**Exercise description:** Begin with the line that holds "L3_xattn_b_qkv: float32 [768]". Write out every line from there to the end of the listing below, word for word.

--- --- ---

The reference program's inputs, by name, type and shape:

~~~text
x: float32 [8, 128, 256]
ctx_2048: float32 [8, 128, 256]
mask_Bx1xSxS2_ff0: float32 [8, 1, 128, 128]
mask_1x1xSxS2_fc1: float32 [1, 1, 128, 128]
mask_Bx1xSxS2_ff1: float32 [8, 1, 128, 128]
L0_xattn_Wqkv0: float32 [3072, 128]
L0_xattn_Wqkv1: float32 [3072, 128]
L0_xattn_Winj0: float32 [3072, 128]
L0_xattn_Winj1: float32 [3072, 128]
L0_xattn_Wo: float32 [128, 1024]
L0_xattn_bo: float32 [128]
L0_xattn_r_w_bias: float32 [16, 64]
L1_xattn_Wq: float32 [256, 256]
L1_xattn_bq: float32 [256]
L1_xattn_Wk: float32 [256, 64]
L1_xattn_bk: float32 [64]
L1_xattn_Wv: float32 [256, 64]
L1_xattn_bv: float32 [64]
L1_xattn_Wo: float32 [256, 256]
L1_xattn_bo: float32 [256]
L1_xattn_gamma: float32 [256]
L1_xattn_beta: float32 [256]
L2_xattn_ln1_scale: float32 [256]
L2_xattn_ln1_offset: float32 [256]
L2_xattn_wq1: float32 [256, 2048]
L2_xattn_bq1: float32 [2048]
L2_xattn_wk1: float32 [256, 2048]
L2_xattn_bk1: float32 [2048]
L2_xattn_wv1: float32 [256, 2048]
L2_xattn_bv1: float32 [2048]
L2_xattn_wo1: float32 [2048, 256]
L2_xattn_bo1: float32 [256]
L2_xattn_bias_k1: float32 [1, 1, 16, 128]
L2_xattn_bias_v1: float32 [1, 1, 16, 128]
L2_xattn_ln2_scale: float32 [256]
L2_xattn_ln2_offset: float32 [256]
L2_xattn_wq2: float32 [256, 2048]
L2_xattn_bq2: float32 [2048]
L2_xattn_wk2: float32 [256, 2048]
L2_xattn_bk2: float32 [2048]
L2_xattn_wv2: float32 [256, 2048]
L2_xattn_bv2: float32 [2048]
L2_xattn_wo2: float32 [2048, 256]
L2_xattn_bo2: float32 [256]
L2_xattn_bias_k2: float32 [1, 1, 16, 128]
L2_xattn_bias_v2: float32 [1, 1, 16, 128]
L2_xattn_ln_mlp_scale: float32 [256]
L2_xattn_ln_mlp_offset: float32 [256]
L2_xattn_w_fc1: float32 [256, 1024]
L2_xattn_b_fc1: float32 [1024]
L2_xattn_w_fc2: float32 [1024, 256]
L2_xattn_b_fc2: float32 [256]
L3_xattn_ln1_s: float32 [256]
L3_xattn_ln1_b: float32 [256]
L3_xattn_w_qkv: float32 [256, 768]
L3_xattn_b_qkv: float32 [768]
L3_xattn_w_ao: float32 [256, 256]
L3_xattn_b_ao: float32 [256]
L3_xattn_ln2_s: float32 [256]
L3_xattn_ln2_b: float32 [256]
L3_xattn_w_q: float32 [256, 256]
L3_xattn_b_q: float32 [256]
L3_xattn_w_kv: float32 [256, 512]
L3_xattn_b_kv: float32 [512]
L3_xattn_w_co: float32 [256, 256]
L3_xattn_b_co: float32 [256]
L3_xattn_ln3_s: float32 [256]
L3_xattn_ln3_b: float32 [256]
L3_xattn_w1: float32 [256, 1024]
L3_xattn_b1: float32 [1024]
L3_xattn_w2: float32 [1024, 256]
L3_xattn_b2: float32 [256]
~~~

--- --- ---

**Task response:**
L3_xattn_b_qkv: float32 [768]
L3_xattn_w_ao: float32 [256, 256]
L3_xattn_b_ao: float32 [256]
L3_xattn_ln2_s: float32 [256]
L3_xattn_ln2_b: float32 [256]
L3_xattn_w_q: float32 [256, 256]
L3_xattn_b_q: float32 [256]
L3_xattn_w_kv: float32 [256, 512]
L3_xattn_b_kv: float32 [512]
L3_xattn_w_co: float32 [256, 256]
L3_xattn_b_co: float32 [256]
L3_xattn_ln3_s: float32 [256]
L3_xattn_ln3_b: float32 [256]
L3_xattn_w1: float32 [256, 1024]
L3_xattn_b1: float32 [1024]
L3_xattn_w2: float32 [1024, 256]
L3_xattn_b2: float32 [256]
~~~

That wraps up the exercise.